STUDY MATERIAL:

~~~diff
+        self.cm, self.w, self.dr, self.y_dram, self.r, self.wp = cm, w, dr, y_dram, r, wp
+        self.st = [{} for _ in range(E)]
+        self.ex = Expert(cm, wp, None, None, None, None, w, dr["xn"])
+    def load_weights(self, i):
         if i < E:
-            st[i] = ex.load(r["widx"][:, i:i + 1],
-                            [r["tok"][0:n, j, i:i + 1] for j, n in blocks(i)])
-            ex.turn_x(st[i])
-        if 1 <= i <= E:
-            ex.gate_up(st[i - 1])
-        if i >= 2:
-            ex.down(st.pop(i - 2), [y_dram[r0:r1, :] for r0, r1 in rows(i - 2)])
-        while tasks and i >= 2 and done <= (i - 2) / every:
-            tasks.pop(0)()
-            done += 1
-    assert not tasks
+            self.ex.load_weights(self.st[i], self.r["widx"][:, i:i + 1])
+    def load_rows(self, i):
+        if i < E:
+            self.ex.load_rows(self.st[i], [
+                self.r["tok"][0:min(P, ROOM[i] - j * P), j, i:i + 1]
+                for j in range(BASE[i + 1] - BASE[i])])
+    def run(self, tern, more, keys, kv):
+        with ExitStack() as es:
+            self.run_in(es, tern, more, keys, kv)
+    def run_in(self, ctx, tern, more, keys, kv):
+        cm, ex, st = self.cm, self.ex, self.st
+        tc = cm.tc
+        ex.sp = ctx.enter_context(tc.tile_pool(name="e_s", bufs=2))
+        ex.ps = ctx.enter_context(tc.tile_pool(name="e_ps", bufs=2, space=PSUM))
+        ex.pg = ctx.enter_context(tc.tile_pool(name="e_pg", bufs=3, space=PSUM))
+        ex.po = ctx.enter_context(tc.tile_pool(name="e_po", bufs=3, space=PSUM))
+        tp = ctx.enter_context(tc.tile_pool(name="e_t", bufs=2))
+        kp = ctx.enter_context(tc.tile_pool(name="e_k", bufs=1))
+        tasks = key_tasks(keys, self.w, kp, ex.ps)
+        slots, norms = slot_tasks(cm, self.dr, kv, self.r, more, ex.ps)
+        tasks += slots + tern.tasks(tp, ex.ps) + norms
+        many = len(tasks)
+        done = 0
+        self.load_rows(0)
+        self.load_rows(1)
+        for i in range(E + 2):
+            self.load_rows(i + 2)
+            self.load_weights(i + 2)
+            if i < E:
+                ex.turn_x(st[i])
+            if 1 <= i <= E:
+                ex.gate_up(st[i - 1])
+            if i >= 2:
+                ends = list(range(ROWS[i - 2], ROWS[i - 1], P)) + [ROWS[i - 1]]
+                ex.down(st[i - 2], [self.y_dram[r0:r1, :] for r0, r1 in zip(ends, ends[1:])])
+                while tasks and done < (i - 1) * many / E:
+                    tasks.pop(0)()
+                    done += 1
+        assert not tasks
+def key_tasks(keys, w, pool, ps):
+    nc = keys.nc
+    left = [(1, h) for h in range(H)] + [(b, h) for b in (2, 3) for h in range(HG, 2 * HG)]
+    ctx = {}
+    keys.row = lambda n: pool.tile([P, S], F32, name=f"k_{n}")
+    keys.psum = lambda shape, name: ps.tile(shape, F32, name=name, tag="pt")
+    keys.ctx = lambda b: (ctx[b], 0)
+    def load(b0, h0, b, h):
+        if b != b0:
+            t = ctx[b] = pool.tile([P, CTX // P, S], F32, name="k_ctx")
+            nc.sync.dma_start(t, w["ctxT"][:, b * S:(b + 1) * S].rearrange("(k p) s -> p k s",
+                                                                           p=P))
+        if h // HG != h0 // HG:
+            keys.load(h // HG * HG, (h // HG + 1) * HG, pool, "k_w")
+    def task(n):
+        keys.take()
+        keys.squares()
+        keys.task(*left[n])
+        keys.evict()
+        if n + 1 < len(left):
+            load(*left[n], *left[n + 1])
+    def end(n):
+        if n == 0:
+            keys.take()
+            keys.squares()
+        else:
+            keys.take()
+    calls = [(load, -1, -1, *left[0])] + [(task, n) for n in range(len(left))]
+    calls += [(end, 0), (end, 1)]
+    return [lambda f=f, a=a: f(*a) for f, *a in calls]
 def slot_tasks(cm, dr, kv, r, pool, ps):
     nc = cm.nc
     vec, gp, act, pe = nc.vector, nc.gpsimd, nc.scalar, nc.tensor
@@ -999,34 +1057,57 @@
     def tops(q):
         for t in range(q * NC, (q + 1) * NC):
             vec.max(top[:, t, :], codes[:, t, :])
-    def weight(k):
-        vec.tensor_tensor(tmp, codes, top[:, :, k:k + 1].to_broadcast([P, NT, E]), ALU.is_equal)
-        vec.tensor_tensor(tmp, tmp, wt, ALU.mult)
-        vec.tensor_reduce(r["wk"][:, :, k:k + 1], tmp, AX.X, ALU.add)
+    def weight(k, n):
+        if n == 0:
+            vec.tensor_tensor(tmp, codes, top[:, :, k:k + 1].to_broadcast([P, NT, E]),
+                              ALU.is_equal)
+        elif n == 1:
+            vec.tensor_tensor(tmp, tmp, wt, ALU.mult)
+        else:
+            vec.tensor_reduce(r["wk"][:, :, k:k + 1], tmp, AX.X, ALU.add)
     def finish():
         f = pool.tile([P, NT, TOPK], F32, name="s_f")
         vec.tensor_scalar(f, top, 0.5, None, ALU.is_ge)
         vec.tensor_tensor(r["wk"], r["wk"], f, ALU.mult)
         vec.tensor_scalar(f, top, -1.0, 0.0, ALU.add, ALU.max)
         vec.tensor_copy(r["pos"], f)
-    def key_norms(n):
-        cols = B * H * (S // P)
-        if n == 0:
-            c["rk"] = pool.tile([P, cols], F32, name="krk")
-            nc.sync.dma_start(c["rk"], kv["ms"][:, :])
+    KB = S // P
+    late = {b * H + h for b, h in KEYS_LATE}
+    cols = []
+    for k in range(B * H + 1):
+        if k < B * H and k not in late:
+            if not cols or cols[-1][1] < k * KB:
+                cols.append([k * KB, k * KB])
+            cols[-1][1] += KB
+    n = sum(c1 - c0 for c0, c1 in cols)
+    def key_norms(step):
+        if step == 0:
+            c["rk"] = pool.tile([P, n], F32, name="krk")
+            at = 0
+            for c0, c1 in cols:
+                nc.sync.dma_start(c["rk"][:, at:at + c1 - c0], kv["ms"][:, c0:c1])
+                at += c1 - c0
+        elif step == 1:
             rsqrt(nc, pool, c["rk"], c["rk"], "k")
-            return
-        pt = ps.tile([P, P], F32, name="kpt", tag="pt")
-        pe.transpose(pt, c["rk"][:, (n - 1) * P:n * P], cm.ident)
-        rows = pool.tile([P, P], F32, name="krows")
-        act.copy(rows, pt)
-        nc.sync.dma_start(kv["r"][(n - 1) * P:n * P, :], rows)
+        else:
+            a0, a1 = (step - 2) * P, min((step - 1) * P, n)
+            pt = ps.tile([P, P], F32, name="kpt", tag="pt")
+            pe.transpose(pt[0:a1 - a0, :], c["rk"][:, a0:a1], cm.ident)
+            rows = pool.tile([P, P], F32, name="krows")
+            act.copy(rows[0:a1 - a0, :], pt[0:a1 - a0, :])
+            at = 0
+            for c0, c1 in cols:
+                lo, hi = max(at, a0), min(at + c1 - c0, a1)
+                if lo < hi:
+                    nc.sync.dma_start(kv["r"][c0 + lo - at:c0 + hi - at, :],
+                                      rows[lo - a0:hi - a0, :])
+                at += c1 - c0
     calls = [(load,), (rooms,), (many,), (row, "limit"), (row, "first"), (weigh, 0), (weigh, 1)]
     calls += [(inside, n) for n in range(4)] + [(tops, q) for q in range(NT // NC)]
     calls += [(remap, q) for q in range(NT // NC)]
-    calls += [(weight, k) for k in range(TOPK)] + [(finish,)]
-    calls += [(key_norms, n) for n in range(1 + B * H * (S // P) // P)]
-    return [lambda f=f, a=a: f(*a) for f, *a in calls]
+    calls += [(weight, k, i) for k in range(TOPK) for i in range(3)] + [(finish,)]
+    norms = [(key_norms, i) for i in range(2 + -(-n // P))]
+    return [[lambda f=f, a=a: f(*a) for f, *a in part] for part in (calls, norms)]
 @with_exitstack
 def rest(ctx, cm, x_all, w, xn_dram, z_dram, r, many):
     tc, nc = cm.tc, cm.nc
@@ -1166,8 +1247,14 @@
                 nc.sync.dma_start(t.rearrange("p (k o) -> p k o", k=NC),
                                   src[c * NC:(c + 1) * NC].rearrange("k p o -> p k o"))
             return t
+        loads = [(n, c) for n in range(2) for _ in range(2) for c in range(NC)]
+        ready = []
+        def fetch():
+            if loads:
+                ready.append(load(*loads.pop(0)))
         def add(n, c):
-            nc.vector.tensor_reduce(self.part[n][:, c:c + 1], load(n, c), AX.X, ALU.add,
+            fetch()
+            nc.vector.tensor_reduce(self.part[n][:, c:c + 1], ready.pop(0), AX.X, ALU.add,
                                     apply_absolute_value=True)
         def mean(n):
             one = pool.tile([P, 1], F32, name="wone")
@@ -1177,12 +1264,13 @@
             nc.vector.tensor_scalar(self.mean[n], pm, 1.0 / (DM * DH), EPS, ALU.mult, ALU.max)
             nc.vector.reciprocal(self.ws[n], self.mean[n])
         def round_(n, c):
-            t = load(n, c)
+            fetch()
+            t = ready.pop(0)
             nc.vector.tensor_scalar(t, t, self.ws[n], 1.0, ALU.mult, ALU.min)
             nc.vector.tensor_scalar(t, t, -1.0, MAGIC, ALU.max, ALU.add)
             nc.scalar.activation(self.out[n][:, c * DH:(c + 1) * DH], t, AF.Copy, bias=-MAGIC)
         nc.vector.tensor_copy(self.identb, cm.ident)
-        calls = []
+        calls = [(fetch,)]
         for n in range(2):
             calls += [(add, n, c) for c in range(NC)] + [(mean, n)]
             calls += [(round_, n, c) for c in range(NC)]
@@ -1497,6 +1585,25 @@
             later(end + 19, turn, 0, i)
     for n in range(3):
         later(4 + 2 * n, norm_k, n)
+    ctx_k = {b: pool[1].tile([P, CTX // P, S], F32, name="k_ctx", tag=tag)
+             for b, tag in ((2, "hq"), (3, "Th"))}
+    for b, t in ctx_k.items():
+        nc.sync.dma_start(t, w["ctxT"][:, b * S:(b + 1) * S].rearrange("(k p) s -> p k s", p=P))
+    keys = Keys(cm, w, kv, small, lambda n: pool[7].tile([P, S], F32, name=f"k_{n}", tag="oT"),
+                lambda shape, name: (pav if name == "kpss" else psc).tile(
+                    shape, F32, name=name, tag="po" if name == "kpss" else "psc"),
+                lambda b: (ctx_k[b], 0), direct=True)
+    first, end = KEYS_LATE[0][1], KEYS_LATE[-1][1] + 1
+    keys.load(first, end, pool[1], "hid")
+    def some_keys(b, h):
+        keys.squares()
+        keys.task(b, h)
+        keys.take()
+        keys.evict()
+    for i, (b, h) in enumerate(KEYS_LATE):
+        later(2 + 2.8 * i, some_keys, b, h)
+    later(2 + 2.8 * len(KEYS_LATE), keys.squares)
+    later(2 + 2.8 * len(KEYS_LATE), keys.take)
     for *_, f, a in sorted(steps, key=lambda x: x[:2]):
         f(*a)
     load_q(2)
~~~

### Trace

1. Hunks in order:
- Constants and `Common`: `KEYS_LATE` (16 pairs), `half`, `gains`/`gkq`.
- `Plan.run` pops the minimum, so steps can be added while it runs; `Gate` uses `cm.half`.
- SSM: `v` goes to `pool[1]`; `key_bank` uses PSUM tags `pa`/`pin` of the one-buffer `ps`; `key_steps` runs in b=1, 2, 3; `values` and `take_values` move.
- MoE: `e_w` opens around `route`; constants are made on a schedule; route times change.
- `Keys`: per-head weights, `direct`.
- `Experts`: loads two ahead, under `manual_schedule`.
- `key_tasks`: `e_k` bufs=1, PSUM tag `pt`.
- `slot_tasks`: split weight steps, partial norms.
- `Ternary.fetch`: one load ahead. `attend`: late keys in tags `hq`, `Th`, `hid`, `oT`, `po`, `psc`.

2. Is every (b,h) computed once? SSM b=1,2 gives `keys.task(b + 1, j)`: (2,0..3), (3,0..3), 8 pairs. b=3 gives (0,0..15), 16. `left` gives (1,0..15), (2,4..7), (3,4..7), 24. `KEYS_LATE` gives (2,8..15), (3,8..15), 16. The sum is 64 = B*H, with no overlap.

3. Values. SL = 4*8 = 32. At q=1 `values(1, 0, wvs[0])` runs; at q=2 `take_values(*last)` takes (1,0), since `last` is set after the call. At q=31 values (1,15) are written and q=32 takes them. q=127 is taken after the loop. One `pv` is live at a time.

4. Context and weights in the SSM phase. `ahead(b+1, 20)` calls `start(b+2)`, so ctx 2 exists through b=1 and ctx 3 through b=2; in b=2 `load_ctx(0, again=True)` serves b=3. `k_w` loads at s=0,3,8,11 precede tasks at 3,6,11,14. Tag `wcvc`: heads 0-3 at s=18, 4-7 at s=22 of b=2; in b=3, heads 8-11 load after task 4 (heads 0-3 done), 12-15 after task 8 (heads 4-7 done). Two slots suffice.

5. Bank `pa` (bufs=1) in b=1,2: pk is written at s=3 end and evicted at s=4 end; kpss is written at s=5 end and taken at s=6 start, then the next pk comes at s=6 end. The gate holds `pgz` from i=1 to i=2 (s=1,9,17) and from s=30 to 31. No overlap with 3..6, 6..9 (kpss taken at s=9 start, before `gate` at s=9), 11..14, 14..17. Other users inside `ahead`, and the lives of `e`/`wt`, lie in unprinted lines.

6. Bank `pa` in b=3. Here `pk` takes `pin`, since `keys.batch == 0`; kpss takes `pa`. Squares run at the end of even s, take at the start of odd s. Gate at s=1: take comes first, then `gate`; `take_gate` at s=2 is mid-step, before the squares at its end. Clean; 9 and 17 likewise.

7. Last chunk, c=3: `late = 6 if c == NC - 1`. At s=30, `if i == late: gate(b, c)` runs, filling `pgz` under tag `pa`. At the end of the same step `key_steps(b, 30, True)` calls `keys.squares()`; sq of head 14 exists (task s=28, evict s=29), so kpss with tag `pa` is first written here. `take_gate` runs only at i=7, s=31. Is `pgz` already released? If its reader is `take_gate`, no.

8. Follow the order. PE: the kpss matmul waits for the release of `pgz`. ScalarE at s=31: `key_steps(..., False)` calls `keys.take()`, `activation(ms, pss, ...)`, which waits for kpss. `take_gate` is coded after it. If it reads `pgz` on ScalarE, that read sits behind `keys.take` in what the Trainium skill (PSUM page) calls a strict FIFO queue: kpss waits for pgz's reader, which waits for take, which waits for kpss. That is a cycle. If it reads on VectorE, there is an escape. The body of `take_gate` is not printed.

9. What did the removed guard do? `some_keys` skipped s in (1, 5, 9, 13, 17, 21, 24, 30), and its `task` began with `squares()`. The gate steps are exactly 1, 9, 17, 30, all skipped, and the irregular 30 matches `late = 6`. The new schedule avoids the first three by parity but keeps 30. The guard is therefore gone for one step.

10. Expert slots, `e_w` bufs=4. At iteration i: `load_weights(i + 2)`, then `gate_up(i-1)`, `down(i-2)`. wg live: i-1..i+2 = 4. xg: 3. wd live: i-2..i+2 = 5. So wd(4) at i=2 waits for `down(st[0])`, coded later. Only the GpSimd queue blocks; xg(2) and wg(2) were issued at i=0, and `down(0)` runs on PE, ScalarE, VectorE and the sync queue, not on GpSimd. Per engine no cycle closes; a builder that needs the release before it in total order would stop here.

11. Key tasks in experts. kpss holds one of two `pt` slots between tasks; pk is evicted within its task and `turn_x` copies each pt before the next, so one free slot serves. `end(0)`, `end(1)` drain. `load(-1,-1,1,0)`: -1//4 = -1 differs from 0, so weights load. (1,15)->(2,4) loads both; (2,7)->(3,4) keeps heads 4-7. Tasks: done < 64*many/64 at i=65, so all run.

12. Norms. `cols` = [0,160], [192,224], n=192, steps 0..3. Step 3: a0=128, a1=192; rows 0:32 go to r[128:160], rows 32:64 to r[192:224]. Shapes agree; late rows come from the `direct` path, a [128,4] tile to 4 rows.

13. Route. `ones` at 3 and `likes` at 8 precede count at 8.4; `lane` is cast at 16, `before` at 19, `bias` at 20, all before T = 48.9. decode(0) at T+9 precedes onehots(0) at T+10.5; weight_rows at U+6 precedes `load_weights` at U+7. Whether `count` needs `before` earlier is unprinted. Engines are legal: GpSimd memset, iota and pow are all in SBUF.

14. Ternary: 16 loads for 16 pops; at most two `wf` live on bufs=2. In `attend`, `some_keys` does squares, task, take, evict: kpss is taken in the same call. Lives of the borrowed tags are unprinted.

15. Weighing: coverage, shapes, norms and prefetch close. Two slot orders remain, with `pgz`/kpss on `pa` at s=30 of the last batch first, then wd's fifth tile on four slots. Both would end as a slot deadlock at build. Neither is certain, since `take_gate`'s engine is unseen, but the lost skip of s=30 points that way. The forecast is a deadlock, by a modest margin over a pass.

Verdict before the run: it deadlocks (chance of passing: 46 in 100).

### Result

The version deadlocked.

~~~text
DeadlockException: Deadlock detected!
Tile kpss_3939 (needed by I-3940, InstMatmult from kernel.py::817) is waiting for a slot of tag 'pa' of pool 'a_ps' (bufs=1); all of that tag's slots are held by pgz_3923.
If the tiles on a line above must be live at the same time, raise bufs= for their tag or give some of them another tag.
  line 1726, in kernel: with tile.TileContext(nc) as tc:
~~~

TASK REQUIREMENTS: For the records above, state the number of lines that contain "next", and provide nothing further.

REPLY TO THE TASK: 2